++++ Material for this task ++++
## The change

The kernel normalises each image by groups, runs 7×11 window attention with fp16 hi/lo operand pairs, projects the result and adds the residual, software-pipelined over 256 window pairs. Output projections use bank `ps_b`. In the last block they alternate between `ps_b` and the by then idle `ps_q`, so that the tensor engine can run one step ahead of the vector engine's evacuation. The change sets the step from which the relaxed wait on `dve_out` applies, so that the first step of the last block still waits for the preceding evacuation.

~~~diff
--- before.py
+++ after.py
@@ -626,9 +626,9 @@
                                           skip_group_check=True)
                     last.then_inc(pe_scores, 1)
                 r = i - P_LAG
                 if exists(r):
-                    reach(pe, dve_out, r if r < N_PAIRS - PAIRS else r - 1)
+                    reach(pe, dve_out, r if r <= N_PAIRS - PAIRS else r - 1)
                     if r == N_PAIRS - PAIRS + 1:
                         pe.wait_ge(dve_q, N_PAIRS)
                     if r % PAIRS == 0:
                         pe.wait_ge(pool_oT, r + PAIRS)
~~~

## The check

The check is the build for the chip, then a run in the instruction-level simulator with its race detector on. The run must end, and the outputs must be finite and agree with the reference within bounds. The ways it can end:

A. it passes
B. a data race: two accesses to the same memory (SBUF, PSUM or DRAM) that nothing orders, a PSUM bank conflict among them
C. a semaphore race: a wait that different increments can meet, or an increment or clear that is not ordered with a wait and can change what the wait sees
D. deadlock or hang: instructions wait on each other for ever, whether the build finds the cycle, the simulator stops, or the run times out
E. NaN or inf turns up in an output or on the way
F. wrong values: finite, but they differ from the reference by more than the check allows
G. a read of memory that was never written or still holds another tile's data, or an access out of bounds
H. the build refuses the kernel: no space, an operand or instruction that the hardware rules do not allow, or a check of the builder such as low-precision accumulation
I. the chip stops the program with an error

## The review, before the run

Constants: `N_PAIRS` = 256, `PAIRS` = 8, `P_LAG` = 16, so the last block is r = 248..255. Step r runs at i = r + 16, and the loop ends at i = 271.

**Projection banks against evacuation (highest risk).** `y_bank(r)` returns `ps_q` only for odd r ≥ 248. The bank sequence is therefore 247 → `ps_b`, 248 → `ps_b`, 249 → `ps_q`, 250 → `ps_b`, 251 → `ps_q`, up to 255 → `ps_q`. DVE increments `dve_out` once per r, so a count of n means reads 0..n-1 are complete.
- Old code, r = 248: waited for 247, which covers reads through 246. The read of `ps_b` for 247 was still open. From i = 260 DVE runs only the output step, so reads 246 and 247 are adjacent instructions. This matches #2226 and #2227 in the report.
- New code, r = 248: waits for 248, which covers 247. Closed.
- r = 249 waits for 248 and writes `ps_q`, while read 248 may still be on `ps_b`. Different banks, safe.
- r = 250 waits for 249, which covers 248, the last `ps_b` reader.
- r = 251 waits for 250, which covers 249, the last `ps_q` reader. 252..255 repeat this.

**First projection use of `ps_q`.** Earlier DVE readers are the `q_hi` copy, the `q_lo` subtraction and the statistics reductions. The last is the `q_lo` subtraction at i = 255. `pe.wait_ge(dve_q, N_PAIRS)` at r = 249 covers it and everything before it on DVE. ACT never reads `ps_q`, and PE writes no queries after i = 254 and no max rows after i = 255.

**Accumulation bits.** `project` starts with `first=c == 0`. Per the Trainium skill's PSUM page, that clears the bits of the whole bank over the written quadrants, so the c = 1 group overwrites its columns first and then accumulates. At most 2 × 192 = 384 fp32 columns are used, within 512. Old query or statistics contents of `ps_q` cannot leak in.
++++
Work required: Copy all of the data exactly.

Answer below:
## The change

The kernel normalises each image by groups, runs 7×11 window attention with fp16 hi/lo operand pairs, projects the result and adds the residual, software-pipelined over 256 window pairs. Output projections use bank `ps_b`. In the last block they alternate between `ps_b` and the by then idle `ps_q`, so that the tensor engine can run one step ahead of the vector engine's evacuation. The change sets the step from which the relaxed wait on `dve_out` applies, so that the first step of the last block still waits for the preceding evacuation.

~~~diff
--- before.py
+++ after.py
@@ -626,9 +626,9 @@
                                           skip_group_check=True)
                     last.then_inc(pe_scores, 1)
                 r = i - P_LAG
                 if exists(r):
-                    reach(pe, dve_out, r if r < N_PAIRS - PAIRS else r - 1)
+                    reach(pe, dve_out, r if r <= N_PAIRS - PAIRS else r - 1)
                     if r == N_PAIRS - PAIRS + 1:
                         pe.wait_ge(dve_q, N_PAIRS)
                     if r % PAIRS == 0:
                         pe.wait_ge(pool_oT, r + PAIRS)
~~~

## The check

The check is the build for the chip, then a run in the instruction-level simulator with its race detector on. The run must end, and the outputs must be finite and agree with the reference within bounds. The ways it can end:

A. it passes
B. a data race: two accesses to the same memory (SBUF, PSUM or DRAM) that nothing orders, a PSUM bank conflict among them
C. a semaphore race: a wait that different increments can meet, or an increment or clear that is not ordered with a wait and can change what the wait sees
D. deadlock or hang: instructions wait on each other for ever, whether the build finds the cycle, the simulator stops, or the run times out
E. NaN or inf turns up in an output or on the way
F. wrong values: finite, but they differ from the reference by more than the check allows
G. a read of memory that was never written or still holds another tile's data, or an access out of bounds
H. the build refuses the kernel: no space, an operand or instruction that the hardware rules do not allow, or a check of the builder such as low-precision accumulation
I. the chip stops the program with an error

## The review, before the run

Constants: `N_PAIRS` = 256, `PAIRS` = 8, `P_LAG` = 16, so the last block is r = 248..255. Step r runs at i = r + 16, and the loop ends at i = 271.

**Projection banks against evacuation (highest risk).** `y_bank(r)` returns `ps_q` only for odd r ≥ 248. The bank sequence is therefore 247 → `ps_b`, 248 → `ps_b`, 249 → `ps_q`, 250 → `ps_b`, 251 → `ps_q`, up to 255 → `ps_q`. DVE increments `dve_out` once per r, so a count of n means reads 0..n-1 are complete.
- Old code, r = 248: waited for 247, which covers reads through 246. The read of `ps_b` for 247 was still open. From i = 260 DVE runs only the output step, so reads 246 and 247 are adjacent instructions. This matches #2226 and #2227 in the report.
- New code, r = 248: waits for 248, which covers 247. Closed.
- r = 249 waits for 248 and writes `ps_q`, while read 248 may still be on `ps_b`. Different banks, safe.
- r = 250 waits for 249, which covers 248, the last `ps_b` reader.
- r = 251 waits for 250, which covers 249, the last `ps_q` reader. 252..255 repeat this.

**First projection use of `ps_q`.** Earlier DVE readers are the `q_hi` copy, the `q_lo` subtraction and the statistics reductions. The last is the `q_lo` subtraction at i = 255. `pe.wait_ge(dve_q, N_PAIRS)` at r = 249 covers it and everything before it on DVE. ACT never reads `ps_q`, and PE writes no queries after i = 254 and no max rows after i = 255.

**Accumulation bits.** `project` starts with `first=c == 0`. Per the Trainium skill's PSUM page, that clears the bits of the whole bank over the written quadrants, so the c = 1 group overwrites its columns first and then accumulates. At most 2 × 192 = 384 fp32 columns are used, within 512. Old query or statistics contents of `ps_q` cannot leak in.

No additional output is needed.